## EXERCISE INSTRUCTIONS
Return the lines below that contain the word "closes".

----------

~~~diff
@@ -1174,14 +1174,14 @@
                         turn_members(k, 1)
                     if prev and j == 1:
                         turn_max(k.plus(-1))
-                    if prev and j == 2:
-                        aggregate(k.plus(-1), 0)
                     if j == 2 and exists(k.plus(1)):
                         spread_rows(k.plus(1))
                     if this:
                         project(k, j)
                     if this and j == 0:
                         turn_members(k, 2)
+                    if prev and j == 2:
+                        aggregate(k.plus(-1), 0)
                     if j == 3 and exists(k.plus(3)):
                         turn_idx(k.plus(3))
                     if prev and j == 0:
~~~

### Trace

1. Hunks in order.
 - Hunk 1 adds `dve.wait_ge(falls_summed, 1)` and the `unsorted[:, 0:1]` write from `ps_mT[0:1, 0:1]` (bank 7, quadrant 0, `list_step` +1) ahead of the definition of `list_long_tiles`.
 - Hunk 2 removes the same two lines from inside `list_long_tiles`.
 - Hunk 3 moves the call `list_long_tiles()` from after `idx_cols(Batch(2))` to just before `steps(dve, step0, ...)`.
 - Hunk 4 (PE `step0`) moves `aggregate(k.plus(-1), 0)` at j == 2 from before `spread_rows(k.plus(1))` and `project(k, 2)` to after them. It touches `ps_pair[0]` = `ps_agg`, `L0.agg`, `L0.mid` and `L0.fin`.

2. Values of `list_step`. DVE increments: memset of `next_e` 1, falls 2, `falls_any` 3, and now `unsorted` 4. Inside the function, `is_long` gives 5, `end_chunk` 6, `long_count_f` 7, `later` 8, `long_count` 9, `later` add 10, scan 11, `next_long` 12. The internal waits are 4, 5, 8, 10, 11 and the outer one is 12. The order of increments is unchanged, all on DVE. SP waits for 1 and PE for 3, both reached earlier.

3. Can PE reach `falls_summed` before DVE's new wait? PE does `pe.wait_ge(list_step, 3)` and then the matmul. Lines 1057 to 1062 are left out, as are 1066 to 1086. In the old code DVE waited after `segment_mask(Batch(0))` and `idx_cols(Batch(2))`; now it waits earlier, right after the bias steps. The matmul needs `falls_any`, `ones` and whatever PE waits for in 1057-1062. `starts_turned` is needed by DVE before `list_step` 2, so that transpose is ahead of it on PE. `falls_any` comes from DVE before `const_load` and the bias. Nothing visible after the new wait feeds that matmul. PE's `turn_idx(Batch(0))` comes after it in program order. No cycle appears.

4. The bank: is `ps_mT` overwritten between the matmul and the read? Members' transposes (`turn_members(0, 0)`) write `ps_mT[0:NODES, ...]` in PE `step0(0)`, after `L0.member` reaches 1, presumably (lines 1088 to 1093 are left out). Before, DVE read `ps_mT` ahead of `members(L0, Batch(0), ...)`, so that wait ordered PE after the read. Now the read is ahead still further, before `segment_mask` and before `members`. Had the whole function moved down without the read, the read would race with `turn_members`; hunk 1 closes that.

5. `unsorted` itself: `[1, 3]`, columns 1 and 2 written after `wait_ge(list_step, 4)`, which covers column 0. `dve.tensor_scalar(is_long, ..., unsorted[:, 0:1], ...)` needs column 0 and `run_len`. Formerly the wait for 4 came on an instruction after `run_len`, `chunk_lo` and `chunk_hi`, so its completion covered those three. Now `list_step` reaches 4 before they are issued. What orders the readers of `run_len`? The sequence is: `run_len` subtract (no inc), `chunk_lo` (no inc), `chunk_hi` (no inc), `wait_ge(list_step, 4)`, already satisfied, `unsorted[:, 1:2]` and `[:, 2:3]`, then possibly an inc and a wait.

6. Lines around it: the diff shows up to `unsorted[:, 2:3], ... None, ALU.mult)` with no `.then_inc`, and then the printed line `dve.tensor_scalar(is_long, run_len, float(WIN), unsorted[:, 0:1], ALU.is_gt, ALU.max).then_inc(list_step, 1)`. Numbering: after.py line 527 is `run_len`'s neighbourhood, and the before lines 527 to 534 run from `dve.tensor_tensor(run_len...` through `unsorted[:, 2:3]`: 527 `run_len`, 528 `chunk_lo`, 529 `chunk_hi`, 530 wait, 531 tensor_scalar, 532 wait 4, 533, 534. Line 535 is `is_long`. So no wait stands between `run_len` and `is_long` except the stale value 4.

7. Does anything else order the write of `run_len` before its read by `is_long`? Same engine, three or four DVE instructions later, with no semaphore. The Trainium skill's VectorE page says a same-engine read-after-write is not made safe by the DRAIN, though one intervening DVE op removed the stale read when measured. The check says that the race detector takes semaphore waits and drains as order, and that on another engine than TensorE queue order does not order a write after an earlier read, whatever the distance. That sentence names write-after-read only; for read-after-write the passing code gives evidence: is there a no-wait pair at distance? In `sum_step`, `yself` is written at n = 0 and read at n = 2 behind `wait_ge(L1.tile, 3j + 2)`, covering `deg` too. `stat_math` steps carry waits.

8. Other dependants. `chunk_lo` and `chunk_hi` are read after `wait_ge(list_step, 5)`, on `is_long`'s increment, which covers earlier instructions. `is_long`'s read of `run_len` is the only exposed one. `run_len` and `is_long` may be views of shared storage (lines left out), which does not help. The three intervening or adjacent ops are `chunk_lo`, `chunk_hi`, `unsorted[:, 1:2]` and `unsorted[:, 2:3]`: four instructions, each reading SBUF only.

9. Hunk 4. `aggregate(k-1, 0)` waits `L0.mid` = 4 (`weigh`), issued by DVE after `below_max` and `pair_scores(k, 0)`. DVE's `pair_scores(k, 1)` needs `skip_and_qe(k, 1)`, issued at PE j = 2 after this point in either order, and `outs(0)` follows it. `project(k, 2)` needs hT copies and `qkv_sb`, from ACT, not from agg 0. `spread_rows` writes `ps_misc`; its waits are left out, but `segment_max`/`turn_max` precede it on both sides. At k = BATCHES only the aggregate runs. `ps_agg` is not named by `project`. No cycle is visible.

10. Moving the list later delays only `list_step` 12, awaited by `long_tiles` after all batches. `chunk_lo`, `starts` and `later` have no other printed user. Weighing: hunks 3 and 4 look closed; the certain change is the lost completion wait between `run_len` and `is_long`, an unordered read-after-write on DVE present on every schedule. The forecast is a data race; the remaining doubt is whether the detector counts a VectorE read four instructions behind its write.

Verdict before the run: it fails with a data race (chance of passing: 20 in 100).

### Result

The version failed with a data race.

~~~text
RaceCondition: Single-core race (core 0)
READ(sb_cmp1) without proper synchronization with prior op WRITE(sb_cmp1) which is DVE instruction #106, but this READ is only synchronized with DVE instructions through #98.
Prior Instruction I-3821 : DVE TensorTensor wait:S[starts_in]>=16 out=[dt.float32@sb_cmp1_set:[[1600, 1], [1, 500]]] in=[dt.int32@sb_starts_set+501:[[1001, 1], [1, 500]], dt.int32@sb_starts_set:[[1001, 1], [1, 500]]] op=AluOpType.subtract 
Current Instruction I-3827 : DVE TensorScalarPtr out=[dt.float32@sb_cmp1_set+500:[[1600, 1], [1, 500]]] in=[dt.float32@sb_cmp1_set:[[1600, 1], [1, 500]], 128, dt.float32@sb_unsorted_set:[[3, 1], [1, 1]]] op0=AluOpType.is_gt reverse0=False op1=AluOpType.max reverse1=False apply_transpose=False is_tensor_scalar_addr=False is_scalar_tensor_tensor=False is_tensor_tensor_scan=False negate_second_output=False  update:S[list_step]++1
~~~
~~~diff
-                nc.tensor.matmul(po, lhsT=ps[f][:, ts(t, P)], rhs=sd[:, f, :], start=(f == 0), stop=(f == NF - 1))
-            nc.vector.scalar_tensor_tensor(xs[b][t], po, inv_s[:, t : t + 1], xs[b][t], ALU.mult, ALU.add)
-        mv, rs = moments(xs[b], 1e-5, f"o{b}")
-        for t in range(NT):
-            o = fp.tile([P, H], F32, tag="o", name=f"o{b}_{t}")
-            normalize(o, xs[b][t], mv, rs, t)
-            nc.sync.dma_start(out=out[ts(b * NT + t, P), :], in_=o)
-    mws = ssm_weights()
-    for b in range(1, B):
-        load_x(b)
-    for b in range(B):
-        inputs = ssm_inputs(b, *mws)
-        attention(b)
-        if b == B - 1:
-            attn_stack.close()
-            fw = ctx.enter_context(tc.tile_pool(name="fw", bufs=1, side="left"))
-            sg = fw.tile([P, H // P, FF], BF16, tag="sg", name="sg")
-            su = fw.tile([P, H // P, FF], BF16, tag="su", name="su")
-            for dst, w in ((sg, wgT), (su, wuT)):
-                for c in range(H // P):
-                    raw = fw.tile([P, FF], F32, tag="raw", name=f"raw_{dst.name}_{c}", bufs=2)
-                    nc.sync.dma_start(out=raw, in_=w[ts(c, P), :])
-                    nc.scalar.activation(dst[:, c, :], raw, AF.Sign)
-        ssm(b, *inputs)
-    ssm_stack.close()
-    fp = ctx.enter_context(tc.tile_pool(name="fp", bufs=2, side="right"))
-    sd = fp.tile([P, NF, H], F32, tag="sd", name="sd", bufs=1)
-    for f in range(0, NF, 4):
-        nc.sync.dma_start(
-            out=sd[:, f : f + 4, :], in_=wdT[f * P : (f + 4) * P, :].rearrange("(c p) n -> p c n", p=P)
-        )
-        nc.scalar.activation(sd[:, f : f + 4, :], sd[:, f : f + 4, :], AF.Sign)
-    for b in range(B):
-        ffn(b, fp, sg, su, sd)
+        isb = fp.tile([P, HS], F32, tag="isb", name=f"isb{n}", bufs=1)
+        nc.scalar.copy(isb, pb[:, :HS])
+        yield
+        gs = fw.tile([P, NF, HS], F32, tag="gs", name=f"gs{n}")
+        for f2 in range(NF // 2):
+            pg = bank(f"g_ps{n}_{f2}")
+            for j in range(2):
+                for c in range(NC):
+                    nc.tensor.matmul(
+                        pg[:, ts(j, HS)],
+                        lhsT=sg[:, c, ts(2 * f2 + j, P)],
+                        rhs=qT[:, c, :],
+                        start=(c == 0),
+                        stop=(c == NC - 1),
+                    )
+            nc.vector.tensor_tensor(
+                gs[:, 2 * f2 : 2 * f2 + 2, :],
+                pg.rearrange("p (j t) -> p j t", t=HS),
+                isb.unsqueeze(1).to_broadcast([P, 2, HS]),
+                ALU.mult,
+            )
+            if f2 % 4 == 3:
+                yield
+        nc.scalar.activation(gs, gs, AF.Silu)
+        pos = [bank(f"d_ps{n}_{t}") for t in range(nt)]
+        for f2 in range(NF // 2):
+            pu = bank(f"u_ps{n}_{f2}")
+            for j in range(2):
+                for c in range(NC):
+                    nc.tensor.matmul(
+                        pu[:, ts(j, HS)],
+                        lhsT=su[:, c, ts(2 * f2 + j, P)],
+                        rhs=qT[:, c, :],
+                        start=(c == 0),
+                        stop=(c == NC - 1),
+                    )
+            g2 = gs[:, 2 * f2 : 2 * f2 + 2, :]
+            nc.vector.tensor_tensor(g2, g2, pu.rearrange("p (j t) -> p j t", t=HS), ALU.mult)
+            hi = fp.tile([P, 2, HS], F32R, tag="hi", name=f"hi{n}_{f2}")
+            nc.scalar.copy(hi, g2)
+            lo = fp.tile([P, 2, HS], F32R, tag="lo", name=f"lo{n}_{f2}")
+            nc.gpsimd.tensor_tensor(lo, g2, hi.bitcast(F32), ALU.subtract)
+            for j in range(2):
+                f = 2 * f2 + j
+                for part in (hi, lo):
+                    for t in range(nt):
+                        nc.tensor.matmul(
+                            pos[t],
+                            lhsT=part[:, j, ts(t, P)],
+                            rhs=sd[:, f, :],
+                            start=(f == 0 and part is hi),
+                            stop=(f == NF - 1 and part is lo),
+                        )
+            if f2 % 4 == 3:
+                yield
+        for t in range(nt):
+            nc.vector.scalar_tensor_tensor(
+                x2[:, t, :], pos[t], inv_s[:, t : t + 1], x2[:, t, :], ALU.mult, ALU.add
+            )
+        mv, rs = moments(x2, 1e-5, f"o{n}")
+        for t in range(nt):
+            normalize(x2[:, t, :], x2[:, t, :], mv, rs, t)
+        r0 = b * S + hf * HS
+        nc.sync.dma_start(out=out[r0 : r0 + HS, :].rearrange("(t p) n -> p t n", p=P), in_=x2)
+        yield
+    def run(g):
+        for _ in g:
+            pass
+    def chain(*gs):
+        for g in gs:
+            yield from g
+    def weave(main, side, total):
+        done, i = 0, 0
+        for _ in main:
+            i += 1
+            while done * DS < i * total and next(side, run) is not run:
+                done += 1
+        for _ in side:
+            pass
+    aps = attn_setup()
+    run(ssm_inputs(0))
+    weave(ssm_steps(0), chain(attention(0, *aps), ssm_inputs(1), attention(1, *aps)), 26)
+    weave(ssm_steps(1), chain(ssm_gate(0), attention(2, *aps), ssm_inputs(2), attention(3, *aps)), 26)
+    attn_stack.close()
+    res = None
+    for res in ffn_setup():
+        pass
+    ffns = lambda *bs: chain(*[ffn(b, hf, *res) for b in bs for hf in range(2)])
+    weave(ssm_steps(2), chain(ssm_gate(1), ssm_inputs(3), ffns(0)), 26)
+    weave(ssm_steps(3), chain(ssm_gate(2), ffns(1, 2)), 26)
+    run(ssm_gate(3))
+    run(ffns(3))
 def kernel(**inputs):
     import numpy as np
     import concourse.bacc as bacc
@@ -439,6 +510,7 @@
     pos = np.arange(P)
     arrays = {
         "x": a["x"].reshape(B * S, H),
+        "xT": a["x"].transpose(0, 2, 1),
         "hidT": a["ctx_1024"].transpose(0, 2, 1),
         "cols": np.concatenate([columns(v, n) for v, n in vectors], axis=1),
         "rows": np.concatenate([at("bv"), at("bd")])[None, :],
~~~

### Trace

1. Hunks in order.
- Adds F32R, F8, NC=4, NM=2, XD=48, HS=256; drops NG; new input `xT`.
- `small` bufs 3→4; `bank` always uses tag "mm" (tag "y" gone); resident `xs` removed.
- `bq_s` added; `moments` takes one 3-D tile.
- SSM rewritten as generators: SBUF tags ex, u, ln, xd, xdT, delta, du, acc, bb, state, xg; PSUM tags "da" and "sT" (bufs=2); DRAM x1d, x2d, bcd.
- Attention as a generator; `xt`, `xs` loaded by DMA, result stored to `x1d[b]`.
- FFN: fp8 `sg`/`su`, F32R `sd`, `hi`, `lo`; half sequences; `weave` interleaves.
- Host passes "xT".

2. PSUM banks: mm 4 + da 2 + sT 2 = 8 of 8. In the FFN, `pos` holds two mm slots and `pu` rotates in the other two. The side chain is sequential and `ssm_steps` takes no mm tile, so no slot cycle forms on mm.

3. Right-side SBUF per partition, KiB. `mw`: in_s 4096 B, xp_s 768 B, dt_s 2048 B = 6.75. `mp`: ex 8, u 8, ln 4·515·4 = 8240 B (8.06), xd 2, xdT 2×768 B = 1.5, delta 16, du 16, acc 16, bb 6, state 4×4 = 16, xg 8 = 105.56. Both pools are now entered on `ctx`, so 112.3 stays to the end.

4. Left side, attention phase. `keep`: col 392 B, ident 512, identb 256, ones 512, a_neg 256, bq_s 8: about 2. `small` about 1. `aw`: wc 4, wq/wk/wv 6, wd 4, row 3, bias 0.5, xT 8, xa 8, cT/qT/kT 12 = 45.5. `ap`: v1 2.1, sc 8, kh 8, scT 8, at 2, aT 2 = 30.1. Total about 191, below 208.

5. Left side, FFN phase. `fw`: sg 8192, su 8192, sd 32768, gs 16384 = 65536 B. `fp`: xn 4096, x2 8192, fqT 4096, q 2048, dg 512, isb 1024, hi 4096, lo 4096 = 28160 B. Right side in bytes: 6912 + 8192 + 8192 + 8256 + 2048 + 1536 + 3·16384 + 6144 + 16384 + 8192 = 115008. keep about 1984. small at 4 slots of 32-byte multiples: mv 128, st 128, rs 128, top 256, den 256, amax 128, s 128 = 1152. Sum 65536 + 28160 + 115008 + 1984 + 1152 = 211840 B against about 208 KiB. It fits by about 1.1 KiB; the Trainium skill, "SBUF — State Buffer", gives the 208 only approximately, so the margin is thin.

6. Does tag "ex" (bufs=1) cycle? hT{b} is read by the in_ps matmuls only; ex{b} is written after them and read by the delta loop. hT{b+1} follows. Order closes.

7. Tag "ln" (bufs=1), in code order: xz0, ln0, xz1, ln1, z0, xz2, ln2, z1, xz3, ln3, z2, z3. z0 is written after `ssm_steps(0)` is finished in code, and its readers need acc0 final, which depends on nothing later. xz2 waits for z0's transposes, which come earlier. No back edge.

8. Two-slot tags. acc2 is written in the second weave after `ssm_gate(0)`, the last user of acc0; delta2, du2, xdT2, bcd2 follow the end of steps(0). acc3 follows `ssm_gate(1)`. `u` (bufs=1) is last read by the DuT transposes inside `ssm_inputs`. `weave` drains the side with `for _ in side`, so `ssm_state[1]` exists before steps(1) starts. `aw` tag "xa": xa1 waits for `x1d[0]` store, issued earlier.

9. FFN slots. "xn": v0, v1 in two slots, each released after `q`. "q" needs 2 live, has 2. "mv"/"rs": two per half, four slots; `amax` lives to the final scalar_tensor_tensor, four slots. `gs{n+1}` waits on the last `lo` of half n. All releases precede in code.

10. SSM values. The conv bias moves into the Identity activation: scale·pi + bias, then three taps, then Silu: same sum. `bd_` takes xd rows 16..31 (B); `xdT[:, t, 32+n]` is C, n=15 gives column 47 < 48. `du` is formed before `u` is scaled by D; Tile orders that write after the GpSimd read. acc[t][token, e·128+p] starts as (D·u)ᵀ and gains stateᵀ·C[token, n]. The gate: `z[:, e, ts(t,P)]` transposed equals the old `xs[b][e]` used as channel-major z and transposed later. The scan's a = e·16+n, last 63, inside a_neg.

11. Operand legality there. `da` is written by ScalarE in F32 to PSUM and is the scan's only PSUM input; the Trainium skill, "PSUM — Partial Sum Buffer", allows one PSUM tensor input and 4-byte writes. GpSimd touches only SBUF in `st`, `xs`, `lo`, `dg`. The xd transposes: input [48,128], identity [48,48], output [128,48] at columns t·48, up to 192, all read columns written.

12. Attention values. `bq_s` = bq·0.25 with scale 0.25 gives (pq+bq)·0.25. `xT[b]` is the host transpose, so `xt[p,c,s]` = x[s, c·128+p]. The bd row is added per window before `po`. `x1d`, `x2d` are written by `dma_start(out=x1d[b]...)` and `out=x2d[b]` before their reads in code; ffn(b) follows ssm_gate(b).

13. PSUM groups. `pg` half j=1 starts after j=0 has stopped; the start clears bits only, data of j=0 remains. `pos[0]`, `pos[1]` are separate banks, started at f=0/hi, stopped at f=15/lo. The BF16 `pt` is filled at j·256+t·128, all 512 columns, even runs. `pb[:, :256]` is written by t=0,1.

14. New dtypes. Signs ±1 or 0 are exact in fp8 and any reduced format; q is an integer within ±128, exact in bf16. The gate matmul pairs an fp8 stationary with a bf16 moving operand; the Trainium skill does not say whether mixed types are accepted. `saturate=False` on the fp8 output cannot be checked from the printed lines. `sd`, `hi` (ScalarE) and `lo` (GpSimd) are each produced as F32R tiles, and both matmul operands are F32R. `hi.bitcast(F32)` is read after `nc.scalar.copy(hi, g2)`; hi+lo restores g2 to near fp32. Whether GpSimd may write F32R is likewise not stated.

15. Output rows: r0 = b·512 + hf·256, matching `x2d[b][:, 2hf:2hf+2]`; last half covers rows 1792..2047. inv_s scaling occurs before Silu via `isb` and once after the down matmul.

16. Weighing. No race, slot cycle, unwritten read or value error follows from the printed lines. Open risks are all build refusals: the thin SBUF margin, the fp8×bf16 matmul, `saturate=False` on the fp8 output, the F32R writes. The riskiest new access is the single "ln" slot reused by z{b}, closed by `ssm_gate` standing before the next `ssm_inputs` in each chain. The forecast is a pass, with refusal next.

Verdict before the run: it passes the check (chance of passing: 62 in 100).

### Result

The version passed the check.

----------

## ANSWER TO THIS PROBLEM
4. The bank: is `ps_mT` overwritten between the matmul and the read? Members' transposes (`turn_members(0, 0)`) write `ps_mT[0:NODES, ...]` in PE `step0(0)`, after `L0.member` reaches 1, presumably (lines 1088 to 1093 are left out). Before, DVE read `ps_mT` ahead of `members(L0, Batch(0), ...)`, so that wait ordered PE after the read. Now the read is ahead still further, before `segment_mask` and before `members`. Had the whole function moved down without the read, the read would race with `turn_members`; hunk 1 closes that.
6. Does tag "ex" (bufs=1) cycle? hT{b} is read by the in_ps matmuls only; ex{b} is written after them and read by the delta loop. hT{b+1} follows. Order closes.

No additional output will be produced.